• Linas Naginionis
Software Craftsmanship

Static vs dynamic typing

Static vs dynamic typing

Recently I’ve attended software conference called “Build Stuff”. The conference was smoothly organized, some great world-known speakers gave their talks there. I can say that functional programming topics were the most interesting to me. FP is reborn in the software development nowadays and I can’t say I don’t like it. I see that FP languages are getting more and more attention and they will definitely receive more adoption, at least in the new projects. This functional trend received some attention in OO languages also. I am very happy with the recent Java 8 language improvements, we are using lambdas and streams in our projects extensively. It’s very useful to think and solve problems using functional style.

FP languages

The most popular of all modern FP languages are probably Clojure, Scala and F#. Clojure could be called “traditional” FP language in the sense that it more or less forces you to use functional style everywhere. Scala and F# can be both object oriented and functional but still they are functional by default.
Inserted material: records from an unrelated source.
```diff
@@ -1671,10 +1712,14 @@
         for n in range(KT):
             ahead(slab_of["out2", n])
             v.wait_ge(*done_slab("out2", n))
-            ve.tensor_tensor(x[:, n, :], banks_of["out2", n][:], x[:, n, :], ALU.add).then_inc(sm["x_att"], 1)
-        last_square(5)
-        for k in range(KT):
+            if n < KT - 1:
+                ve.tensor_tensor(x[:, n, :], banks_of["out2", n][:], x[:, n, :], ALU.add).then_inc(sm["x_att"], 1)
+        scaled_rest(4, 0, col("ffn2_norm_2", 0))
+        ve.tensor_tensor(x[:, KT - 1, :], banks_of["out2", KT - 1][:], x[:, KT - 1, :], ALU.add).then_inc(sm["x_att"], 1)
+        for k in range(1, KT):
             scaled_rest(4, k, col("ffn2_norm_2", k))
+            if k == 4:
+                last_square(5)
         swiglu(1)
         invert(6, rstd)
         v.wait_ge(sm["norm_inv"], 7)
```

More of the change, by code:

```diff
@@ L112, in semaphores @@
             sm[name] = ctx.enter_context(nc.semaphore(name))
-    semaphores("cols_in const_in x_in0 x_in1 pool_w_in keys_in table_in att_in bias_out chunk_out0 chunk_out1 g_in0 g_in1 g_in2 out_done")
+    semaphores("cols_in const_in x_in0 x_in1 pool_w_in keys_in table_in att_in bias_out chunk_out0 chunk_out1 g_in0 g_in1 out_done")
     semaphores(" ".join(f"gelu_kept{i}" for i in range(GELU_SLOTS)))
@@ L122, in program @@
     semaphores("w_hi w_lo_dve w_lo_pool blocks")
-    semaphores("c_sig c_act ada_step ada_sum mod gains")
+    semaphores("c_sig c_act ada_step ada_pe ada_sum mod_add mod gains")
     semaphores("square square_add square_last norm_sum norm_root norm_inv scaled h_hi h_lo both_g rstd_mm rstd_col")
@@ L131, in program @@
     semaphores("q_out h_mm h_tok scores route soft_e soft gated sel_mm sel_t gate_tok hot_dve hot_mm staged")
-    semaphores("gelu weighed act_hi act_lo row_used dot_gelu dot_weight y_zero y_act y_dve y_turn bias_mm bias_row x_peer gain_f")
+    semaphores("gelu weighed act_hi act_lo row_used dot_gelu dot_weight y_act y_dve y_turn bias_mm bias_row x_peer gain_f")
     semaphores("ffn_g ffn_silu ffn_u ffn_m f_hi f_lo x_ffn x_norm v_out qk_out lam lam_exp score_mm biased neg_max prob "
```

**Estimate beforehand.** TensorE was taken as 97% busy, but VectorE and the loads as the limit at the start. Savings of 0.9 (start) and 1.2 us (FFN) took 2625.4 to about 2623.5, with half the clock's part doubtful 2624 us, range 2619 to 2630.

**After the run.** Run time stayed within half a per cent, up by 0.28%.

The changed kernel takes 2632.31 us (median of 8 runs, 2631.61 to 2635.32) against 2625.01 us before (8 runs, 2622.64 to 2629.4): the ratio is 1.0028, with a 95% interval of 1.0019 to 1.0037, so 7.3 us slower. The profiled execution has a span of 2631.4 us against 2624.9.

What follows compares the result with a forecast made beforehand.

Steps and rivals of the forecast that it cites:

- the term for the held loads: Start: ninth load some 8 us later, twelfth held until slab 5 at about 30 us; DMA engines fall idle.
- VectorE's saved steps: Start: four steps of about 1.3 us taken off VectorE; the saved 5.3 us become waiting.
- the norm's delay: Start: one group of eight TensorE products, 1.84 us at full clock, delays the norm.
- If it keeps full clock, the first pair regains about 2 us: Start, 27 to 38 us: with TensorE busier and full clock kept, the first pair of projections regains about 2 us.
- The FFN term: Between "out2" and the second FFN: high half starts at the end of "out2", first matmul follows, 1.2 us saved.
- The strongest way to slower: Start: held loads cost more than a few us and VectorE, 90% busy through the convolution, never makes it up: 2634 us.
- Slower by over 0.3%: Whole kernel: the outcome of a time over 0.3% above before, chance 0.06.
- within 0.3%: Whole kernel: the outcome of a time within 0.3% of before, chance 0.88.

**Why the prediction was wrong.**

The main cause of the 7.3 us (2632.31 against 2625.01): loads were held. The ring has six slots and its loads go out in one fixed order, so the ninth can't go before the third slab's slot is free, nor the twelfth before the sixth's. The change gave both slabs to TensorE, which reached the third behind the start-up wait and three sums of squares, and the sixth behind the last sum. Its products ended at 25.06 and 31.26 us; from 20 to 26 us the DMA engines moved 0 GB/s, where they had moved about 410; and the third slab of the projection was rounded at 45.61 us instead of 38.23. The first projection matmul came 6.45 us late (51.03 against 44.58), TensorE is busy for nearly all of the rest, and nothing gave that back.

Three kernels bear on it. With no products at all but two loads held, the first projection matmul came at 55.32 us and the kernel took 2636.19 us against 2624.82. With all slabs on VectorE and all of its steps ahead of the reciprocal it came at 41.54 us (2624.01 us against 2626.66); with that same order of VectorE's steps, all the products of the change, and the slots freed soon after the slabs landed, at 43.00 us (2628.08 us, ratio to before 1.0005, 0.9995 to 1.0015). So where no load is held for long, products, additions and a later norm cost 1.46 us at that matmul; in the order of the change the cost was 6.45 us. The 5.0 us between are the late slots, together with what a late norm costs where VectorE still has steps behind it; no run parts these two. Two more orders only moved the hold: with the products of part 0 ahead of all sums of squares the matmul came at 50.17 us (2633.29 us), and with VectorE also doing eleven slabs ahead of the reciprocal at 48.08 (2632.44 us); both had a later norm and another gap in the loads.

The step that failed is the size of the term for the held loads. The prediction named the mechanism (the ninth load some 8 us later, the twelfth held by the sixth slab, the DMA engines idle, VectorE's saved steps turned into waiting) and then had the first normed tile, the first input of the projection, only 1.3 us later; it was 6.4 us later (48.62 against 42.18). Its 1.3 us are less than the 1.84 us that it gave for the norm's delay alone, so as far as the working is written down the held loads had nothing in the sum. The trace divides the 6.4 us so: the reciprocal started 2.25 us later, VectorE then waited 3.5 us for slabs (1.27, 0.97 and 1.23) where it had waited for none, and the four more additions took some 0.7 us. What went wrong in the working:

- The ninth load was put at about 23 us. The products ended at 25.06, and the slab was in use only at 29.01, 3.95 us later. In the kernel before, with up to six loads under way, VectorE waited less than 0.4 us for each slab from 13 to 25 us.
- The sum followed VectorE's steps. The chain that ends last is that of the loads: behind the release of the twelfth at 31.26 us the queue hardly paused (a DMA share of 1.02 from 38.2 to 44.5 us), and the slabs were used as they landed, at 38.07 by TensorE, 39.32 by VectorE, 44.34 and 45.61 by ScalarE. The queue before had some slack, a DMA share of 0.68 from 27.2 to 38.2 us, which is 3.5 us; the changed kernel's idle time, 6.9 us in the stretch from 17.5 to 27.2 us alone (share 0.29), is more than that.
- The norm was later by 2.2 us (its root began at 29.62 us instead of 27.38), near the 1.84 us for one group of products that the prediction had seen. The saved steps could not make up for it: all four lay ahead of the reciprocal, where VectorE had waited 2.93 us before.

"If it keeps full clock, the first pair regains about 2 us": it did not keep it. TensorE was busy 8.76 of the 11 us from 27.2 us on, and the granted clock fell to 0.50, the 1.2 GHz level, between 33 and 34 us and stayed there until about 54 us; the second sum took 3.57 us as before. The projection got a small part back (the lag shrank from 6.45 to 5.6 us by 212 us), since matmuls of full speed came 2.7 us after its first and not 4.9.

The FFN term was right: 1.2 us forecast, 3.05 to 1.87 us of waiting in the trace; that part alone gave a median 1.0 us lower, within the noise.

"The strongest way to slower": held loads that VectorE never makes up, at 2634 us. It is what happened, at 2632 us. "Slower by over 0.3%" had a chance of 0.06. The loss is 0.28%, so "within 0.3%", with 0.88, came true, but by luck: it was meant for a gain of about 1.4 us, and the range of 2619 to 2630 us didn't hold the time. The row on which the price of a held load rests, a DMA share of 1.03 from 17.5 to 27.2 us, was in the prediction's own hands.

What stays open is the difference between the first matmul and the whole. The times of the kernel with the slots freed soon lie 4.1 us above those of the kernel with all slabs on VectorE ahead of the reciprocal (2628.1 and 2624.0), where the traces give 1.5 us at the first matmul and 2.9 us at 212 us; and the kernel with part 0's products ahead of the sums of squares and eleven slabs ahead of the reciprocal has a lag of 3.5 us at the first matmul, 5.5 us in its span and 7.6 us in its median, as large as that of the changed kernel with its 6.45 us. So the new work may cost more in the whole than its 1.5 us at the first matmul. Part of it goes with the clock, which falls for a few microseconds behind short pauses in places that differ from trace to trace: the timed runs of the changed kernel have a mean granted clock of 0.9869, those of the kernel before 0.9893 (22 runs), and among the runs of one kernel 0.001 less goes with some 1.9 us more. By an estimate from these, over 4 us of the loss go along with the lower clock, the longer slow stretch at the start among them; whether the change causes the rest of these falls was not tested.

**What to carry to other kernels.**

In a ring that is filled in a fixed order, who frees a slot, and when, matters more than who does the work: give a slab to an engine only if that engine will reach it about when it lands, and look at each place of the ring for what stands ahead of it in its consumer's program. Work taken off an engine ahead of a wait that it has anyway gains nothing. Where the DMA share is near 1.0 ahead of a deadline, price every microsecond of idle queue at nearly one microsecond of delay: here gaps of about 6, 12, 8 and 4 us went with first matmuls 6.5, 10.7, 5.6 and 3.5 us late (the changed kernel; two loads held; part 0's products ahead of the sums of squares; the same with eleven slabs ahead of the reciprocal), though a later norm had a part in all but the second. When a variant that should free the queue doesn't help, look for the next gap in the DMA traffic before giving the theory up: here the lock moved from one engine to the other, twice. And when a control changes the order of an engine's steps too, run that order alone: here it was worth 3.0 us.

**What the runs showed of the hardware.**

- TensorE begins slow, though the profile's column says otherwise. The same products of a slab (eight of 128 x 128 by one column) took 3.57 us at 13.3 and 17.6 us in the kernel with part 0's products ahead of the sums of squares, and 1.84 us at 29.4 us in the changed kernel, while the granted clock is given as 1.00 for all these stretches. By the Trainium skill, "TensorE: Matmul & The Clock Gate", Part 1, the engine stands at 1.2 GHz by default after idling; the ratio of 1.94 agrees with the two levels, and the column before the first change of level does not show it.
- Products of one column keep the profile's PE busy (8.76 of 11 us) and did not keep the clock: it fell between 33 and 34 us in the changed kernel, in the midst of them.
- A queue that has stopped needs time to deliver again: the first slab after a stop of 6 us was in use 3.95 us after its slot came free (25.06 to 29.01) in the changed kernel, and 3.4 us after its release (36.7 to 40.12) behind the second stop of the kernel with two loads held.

All these languages are great but the biggest difference to me is typing systems in these programming languages.

Static vs dynamic

Clojure is dynamically typed, but both Scala and F# are statically typed. I like Clojure (although it’s syntax is quite confusing at first) but this is a stopper for me. I can’t understand why language, which has a compiler, cannot enforce type safety? It’s ok for Javascript to be dynamically typed because it’s a scripting language!  I seriously think the designers of Clojure were too lazy to implement it.

Without type safety I don’t trust my code so much. I can introduce some awful bugs which will be caught only at runtime. Therefore, I need to write more tests.

I completely agree that declaring types everywhere isn’t a good thing. But just look how Scala, C# or F# solved this issue. They implemented type inference. So instead of forcing you to declare a type each time, compiler tries to infer it from the context. Yes, it’s much more difficult to write a compiler which is able to infer the types but all the modern programming languages should have this feature IMO. Clojure is relatively young and modern language so I don’t see why this couldn’t apply to it.

Having powerful type system in your language is a huge benefit, especially if it’s a functional language. E.g., types can help you to write better unit tests or transparently handle exceptions. Types can also act as a documentation.

I would like to hear the reasons why Clojure is dynamically typed and what are the benefits of this?

On the other hand, I feel that learning the concepts and patterns of functional programming makes me a better developer. I am not saying that object oriented languages have no future. I think they need to embrace functional programming more because some problems could be better solved using functional style.